Шрифт:
Записав то немногое, что нечаянно проскочило сквозь тупую матерщину, Устин отправился обратно, думая по дороге, как он жалок и грешен, недостоин благодати и неспособен сотворить доброе дело. Ноги несли его, несли - и он опомнился от столкновения с конской мордой.
Кучер, а это был Фаддей, натянул поводья, заставил коня отступить, а Устина нещадно изругал.
Горе-архаровец попятился и налетел на женщину, идущую от крыльца к санкам. Он повернулся, глаза встретились…
Ох, что это были за глаза! Редкого цвета - темно-серые, почти черные, но на солнце - с явной зеленью, раскосые, шалые, в длинных ресницах!
– Да ты что, следить за мной нанялся?
– с досадой спросила Дунька.
– Кто ты мне - свекор, что ли? Еще раз на тебя тут набегу - ей-Богу, господину Архарову пожалуюсь!
И невольно улыбнулась, вообразив, как является на Лубянку с такой диковинной жалобой…
Устин не имел намерения выслеживать Дуньку, просто ноги сами занесли на Ильинку, а душа, делая вид, будто по всем полагается на волю Божию, надеялась на чудо - может же такое случиться, что Устин с Дунькой случайно встретятся? И душа голове про свои затеи, видать, не докладывала.
– Авдотьюшка… - испуганно отступив, сказал он.
– Вот те крест - не следил! Авдотьюшка…
– Опять про разврат тольковать примешься? Да и посреди улицы?
– Дунька была нетерпелива, кучер смотрел на нее неодобрительно, да и прохожие оборачивались на странную пару.
– Вот когда мне сорок лет стукнет - тогда и приходи!
Этот возраст казался двадцатилетней Дуньке для себя таким же невозможным, как четыреста лет.
– Авдотьюшка…
– Ну, что еще выдумал? Говори скоро, я тороплюсь!
– Куда торопишься?
– спросил ошалевший от Дунькиного наскока Устин.
Тут он и получил подарочек.
– Я ролю учить еду! Меня на театре играть зовут! И не стой на дороге!
Оттолкнув Устина, Дунька побежала к саням.
– Господи!… Опомнись!…
Устин догнал ее и заговорил чуть ли не со слезами:
– Авдотьюшка, голубушка, не губи душу, опомнись, одумайся, грешно это - себя с подмостков казать, грешно - себя другим человеком воображать…
Дунька добежала до саней и, держась за их резную спинку, повернулась к Устину.
– А шел бы ты, детинушка…
– Грешно на подмостках страстями распаляться!
– продолжал Устин, готовый на коленях умолять ее отступиться от затеи.
– Авдотьюшка, свет мой ясный, ты же в ад попадешь!
Дунька страсть как не любила, когда ей за ее вольную жизнь такое сулили, и в ответ также послала Устина - но отнюдь не в ад…
С тем и укатила.
– Это бес в тебе сидит, бес!
– опомнившись, закричал вслед Устин.
– Это бес слова выговаривает!…
Сколько случилось рядом прохожих - всех хохот разобрал.

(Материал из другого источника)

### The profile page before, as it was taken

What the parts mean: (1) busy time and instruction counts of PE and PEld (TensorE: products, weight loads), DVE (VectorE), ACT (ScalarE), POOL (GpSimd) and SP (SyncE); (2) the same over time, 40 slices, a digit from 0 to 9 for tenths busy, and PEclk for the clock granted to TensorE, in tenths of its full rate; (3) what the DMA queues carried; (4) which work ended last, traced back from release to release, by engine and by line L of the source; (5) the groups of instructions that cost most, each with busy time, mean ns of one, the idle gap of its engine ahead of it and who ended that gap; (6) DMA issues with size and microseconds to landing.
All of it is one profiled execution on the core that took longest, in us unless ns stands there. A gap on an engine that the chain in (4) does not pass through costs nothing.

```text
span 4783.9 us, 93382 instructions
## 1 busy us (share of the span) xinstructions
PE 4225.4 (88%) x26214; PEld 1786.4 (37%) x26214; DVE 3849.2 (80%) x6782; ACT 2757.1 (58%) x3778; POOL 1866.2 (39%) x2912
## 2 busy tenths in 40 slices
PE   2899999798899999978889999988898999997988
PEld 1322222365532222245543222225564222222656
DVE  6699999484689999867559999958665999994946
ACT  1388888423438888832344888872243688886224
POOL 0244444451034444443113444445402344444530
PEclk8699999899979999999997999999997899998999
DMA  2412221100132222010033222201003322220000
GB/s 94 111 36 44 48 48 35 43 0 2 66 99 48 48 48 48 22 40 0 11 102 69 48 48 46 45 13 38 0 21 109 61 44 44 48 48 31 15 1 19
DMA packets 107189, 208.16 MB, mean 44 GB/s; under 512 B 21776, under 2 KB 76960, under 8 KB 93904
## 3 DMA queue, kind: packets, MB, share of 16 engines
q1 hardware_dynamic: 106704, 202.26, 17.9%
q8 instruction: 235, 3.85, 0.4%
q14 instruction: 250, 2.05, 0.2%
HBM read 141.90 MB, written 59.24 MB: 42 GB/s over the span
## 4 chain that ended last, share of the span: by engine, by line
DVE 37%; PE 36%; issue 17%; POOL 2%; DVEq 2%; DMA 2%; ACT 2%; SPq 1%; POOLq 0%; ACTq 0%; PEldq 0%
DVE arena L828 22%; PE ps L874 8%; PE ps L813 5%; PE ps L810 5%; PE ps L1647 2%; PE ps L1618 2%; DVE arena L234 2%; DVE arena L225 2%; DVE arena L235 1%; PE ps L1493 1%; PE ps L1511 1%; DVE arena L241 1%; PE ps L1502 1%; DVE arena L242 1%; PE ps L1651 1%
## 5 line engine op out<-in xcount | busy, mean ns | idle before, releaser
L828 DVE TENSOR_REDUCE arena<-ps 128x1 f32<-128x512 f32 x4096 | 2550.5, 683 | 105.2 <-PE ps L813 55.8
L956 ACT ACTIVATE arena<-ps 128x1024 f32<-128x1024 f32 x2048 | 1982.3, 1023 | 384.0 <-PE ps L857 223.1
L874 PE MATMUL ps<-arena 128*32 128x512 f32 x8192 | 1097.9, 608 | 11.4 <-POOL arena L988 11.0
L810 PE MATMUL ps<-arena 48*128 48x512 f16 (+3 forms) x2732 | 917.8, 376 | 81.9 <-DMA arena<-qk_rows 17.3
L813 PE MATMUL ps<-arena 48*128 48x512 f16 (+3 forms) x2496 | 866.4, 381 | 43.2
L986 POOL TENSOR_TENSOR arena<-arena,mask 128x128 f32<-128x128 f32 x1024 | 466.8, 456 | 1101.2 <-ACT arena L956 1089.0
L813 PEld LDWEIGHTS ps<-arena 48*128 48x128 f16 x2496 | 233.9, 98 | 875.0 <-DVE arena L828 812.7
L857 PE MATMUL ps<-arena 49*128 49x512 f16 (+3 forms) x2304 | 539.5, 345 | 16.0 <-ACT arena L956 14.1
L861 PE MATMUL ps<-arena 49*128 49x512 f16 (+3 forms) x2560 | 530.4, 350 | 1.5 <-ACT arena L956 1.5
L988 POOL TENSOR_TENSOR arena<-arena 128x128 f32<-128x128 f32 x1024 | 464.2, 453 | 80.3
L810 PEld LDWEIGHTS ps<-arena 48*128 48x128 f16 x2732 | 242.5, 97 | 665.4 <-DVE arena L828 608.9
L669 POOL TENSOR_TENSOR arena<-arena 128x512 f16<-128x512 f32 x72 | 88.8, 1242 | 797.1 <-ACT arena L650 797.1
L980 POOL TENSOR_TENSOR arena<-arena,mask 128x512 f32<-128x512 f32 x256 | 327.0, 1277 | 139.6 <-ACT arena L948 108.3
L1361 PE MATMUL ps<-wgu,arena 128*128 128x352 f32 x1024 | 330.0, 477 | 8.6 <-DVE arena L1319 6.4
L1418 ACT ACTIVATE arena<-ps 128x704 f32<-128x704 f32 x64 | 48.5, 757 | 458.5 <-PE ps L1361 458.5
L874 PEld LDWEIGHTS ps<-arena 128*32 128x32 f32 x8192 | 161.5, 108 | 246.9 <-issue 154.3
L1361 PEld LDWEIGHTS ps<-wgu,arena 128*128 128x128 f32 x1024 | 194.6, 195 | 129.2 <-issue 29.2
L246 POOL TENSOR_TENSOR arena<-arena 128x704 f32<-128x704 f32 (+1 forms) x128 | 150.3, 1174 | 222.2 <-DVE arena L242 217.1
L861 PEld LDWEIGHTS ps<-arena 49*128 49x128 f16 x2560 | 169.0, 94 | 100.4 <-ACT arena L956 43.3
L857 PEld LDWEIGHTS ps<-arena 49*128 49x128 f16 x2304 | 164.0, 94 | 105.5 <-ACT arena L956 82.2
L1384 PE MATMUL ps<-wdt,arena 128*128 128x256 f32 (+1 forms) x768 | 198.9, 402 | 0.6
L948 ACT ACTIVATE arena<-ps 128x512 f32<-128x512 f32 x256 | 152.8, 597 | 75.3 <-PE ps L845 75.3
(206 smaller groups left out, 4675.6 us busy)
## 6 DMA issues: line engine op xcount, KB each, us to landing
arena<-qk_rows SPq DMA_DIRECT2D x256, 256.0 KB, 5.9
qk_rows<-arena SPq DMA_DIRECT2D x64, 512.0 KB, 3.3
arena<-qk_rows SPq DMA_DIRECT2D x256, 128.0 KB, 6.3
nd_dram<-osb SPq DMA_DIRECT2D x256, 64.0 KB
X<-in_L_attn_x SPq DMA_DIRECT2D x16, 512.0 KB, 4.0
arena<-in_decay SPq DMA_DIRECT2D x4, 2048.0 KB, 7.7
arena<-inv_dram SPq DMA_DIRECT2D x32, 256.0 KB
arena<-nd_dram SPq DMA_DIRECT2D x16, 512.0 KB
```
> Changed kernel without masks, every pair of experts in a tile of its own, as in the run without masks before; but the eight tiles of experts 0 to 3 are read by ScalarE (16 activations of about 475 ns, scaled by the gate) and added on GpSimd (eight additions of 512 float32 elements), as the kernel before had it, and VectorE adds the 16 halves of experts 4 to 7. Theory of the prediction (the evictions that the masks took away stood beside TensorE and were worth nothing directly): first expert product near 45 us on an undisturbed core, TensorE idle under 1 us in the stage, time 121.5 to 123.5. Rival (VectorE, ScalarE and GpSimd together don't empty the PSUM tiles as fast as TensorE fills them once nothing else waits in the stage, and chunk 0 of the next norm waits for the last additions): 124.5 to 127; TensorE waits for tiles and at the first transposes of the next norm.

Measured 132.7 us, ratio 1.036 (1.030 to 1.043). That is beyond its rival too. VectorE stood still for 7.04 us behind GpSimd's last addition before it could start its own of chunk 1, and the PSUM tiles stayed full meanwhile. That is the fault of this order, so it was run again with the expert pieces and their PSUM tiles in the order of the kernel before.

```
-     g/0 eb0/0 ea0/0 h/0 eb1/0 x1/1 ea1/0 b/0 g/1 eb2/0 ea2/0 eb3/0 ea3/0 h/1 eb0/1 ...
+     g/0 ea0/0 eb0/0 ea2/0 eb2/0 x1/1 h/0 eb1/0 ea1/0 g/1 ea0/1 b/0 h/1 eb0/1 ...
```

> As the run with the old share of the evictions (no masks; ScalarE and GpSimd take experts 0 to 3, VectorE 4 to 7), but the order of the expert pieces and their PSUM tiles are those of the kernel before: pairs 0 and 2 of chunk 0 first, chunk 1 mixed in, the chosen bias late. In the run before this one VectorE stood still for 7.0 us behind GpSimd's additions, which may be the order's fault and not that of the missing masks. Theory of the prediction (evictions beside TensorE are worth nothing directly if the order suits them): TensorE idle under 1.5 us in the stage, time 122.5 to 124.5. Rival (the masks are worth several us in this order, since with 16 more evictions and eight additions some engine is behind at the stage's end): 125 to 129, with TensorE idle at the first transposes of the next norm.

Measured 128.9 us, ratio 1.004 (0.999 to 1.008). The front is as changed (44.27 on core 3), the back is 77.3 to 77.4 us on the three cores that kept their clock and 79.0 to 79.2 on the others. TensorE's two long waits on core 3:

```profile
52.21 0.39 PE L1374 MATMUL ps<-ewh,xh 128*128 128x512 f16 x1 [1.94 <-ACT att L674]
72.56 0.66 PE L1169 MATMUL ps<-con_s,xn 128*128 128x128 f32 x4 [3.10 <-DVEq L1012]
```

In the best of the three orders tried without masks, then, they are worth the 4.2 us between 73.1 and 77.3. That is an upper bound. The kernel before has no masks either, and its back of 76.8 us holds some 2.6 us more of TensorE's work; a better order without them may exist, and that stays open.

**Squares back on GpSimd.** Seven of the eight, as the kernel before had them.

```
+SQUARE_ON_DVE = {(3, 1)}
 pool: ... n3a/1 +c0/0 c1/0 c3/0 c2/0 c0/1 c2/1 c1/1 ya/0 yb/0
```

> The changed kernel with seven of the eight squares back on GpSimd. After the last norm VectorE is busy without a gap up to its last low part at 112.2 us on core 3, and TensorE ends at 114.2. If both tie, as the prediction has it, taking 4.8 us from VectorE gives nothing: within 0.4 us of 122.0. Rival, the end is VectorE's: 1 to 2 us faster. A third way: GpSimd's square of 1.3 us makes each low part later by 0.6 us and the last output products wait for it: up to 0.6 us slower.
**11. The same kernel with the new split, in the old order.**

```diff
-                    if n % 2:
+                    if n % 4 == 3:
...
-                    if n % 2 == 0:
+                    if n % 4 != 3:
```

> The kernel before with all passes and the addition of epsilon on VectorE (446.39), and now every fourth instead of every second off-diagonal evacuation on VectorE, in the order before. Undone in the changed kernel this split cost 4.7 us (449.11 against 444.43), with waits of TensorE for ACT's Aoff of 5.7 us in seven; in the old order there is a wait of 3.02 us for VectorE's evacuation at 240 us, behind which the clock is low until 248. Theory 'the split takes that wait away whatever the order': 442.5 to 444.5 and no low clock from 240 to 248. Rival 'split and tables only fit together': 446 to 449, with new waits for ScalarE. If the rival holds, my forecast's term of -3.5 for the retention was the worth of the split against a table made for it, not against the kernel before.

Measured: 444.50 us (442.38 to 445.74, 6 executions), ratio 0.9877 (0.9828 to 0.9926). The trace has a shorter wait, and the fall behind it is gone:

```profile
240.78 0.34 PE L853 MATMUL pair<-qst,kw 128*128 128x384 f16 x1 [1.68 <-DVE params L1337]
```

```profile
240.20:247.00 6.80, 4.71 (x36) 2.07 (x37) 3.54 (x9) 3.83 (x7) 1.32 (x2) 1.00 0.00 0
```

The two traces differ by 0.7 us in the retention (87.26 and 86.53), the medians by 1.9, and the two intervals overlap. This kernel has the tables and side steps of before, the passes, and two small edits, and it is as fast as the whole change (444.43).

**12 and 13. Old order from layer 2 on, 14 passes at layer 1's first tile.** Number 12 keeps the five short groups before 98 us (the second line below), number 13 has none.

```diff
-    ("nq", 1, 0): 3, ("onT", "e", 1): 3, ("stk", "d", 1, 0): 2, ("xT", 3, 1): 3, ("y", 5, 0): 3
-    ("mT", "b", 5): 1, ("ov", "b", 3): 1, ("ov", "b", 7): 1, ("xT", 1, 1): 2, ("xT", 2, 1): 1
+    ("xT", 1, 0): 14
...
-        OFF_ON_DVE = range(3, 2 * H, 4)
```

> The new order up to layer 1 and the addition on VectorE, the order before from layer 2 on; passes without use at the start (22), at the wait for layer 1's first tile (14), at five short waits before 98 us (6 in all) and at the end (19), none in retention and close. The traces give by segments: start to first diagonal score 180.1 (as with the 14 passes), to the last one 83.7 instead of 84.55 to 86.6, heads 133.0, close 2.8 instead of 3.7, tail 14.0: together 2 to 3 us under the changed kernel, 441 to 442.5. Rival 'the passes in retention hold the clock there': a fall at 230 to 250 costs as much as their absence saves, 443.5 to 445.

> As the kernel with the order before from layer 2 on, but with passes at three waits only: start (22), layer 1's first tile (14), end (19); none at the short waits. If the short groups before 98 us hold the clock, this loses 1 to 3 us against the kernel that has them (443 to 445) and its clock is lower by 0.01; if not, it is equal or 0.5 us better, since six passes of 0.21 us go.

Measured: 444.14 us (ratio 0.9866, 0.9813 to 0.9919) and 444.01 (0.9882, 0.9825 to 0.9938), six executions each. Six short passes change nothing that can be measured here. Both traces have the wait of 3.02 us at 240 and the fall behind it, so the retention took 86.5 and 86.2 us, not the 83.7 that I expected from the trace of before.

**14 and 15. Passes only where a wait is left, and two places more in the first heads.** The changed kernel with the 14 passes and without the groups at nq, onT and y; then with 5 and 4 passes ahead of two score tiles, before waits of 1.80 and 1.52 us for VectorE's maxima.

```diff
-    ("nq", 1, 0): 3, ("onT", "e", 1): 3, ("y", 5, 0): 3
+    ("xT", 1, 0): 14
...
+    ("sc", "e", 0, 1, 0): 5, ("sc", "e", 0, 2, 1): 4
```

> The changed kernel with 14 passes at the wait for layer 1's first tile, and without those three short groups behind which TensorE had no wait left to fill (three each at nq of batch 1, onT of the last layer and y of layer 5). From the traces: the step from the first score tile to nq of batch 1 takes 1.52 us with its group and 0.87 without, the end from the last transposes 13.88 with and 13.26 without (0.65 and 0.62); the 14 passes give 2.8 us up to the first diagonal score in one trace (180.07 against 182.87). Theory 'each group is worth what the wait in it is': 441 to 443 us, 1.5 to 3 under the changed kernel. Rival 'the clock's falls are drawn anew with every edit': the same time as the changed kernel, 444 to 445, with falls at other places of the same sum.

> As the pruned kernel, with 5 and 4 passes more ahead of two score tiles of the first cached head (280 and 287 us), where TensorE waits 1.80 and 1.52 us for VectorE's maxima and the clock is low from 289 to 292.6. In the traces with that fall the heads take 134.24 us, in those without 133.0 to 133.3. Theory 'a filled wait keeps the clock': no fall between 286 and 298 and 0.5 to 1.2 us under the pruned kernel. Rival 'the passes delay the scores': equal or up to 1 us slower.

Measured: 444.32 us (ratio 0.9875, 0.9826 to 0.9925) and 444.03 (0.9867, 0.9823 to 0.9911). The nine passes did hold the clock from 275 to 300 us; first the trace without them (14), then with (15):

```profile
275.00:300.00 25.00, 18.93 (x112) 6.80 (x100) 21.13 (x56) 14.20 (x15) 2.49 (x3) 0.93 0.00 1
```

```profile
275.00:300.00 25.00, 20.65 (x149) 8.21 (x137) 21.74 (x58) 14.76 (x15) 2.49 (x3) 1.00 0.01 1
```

Устин стоял, как оплеванный. Кто-то его похлопал по плечу, кто-то добродушно отругал - нашел же ты, детинушка, место с девкой разбираться… Устин вздохнул и поплелся в полицейскую контору, по дороге твердя молитвы, чтобы взъерошенная обиженная душа угомонилась. Но как-то так, невзначай, он проскочил мимо Рязанского подворья и понесся прямиком к Сретенскому монастырю. Ноги сами вели в маленький храм Марии Египетской.
Тут, как всегда, было полным-полно богомольцев, горели большие свечи, поставленные по обету - может, теми отцами-матерями, чьих дочек удалось спасти от театрального соблазна. Перед ракой с мощами Устин опустился на колени и, вздохнув, обратился с мысленной мольбой.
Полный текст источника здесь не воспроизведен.